As we have said many times before, we are witnessing one of the most intense periods of development and wealth creation through internet enabled businesses. The world isn’t just changing. It’s going through a revolution. We cannot take credit for the phrasing, but we could not agree more with that assumption. The revolution taking place now involves what perhaps deserves the title Web 2.0. It is a much more seamless experience with internet enabled devices. It is a new paradigm of connectivity where using internet no longer involves just the personal computer.

Going from internet being a connected personal computer to an ever increasing number of devices might not sound like a revolution. And, in so far as it involved going from a desktop to a laptop it wasn’t. During that transition, business and the world of internet didn’t change all that dramatically. It was more like going from network television to cable. The experience of television improved, and it opened the door for a lot of wealth creation, but we still sat on the couch and watched television. It was still television only better. Following the television analogy, this looks more like going from radio to having television. If you grew up with television, then the improvements in television over time made the experience better and easier. If, however, you spent most of your time with radio, then the change to, and changes in, television would cause more dissonance.

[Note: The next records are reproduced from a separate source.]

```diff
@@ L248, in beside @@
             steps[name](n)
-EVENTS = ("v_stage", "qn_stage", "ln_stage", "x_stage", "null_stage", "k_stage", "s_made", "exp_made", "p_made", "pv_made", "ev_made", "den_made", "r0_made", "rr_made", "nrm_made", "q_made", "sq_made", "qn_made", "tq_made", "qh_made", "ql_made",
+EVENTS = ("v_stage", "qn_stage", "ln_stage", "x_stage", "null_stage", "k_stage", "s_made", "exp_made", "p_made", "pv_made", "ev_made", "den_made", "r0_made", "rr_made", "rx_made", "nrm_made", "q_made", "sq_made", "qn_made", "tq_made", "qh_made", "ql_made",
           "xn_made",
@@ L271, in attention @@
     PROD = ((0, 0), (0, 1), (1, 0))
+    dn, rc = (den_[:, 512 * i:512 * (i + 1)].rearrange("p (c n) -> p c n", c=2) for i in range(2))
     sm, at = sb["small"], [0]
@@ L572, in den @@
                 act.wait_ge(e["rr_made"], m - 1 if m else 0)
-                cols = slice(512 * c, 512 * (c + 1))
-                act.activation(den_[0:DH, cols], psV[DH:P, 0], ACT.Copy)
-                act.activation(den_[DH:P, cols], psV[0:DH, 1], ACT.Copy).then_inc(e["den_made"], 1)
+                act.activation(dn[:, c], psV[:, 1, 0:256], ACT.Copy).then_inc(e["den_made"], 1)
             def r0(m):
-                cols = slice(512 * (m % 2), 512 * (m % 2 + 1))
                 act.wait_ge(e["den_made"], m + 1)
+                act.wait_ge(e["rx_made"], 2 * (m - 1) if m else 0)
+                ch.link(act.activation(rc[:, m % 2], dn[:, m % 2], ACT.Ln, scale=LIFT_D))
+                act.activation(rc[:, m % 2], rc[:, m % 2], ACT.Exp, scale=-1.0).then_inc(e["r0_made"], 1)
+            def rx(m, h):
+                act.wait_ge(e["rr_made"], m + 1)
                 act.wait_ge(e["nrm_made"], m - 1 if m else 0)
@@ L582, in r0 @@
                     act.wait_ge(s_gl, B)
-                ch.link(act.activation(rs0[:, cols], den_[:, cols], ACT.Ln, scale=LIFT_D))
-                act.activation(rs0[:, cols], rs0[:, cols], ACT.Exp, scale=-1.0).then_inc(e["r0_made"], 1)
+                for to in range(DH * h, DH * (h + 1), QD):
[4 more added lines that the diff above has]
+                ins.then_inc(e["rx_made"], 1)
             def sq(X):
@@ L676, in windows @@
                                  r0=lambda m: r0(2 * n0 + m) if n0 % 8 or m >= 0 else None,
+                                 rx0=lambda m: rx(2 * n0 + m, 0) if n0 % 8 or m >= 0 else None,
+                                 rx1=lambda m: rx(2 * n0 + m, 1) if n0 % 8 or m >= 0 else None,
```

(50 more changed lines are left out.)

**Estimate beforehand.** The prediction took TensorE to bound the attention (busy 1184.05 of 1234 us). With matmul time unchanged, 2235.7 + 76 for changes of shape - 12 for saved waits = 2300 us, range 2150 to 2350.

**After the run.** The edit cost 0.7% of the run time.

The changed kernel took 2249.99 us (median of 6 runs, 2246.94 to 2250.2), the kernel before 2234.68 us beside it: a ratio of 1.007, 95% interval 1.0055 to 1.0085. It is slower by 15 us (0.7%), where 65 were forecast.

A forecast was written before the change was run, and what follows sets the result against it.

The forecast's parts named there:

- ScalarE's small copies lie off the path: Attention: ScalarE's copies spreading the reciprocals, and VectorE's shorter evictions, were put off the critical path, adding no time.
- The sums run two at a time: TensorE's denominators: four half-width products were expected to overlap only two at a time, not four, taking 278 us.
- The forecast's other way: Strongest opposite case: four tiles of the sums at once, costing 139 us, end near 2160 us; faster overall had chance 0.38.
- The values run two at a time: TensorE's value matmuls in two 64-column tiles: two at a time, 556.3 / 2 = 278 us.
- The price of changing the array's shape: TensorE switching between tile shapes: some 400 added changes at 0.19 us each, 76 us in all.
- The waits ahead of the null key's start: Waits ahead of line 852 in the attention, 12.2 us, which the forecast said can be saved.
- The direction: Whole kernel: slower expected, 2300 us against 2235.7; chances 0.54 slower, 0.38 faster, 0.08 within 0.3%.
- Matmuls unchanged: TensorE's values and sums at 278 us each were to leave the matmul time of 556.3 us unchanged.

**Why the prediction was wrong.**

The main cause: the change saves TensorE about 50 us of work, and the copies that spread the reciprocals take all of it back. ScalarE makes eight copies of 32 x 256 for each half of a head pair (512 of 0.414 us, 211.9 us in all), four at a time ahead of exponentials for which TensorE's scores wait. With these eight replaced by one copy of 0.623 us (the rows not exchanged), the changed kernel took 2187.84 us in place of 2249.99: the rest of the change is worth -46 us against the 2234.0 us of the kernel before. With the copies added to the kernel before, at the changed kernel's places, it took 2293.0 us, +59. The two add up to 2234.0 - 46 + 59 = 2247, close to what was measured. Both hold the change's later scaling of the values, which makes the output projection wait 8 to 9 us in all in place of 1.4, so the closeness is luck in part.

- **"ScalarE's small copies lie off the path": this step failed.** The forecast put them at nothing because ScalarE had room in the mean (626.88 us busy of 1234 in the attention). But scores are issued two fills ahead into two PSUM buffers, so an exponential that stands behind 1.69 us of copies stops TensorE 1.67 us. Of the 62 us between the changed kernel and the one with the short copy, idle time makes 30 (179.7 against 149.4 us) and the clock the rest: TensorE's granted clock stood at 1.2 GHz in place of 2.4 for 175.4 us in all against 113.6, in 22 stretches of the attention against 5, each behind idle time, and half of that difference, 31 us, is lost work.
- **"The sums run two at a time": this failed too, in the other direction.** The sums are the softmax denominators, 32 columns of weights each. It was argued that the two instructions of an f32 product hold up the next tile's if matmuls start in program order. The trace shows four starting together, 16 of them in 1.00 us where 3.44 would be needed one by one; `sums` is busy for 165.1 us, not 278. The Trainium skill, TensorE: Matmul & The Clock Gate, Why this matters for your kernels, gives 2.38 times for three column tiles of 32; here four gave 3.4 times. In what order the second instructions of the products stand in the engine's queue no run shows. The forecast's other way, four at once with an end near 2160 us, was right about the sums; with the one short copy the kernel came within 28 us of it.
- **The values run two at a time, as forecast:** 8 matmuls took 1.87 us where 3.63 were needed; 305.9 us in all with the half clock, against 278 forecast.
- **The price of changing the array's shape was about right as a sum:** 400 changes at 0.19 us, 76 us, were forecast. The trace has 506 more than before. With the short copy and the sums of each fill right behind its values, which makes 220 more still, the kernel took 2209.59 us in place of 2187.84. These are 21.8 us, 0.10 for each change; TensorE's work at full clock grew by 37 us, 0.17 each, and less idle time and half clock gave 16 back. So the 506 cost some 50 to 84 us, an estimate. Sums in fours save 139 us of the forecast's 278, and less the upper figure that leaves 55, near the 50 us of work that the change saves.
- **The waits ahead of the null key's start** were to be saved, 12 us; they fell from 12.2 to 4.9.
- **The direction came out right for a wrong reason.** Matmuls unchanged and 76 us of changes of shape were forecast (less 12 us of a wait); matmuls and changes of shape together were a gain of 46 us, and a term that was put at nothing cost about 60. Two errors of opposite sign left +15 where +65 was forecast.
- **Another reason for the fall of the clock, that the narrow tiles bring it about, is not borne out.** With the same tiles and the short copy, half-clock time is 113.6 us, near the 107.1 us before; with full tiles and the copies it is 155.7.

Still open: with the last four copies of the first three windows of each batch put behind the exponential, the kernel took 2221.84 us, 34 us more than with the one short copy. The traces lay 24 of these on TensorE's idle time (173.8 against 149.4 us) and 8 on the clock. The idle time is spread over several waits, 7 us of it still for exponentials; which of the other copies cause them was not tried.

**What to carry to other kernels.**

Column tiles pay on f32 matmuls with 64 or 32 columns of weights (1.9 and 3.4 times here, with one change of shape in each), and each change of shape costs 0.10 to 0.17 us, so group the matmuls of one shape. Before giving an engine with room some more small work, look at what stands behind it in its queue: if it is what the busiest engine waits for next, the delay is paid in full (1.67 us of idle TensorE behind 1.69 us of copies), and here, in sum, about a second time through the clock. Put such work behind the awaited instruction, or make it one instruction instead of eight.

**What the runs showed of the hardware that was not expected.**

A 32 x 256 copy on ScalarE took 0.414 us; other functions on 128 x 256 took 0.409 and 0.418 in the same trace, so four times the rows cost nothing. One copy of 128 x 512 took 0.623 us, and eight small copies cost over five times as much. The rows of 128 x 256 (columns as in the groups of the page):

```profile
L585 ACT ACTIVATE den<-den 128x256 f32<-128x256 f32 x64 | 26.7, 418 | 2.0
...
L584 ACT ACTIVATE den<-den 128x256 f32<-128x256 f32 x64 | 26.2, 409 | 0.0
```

We could argue the first real internet revolution began when it went from a walled environment, e.g., using AOL to connect and staying within AOL’s version of the web to the open web. If you were only used to the closed web, understanding the open web took time; those who came later, e.g., after it reached stasis with search. Those who came on board in 2004 have a distinct advantage over those (non-technical here) who learned to use the web as it was just evolving. The same goes within the microcosm that is advertising, we are witnessing a similar revolution, especially in display. We “grew” up in the early day of display, where it was fairly straightforward. It too was a closed system. The hardest part was understanding what cookies were and some simple html. The new world, though, is so hard to grasp for people who are used to a closed system where one adserver decides what to show based on data from its own universe.

This revolution encompasses so many different aspects of the connected web all coming together at the exact right time. Facebook didn’t invent it, but like Google with search, it was in the right place to grab a hold of the social graph and identity opportunity. They executed smartly, and whether they stay around or not doesn’t matter. They, along with Twitter and Foursquare have taught users a set of behaviors that will never go away. Apple provided the rocket fuel for these behaviors as well as the glue for the revolution that is the connected, social, geo web. It isn’t just the web anymore. It’s an entity on an x, y, and z axis. It’s a challenge and an opportunity for those of us used to operating on just a single continuum.

The issue that us old farts have is that while we may not understand the devices and the media. We can understand the businesses, not all but enough to know when we’re seeing the same thing before. A business might now solve an existing problem better because the technology has evolved, but if it’s a fundamentally flawed business, no amount of technology will help. That’s why at some level it’s hard not to be somewhat ready for this current world to contract, and for the adolescents to at least go off to college. They might be right on many occasions, but the conviction and lack of perspective can be really annoying.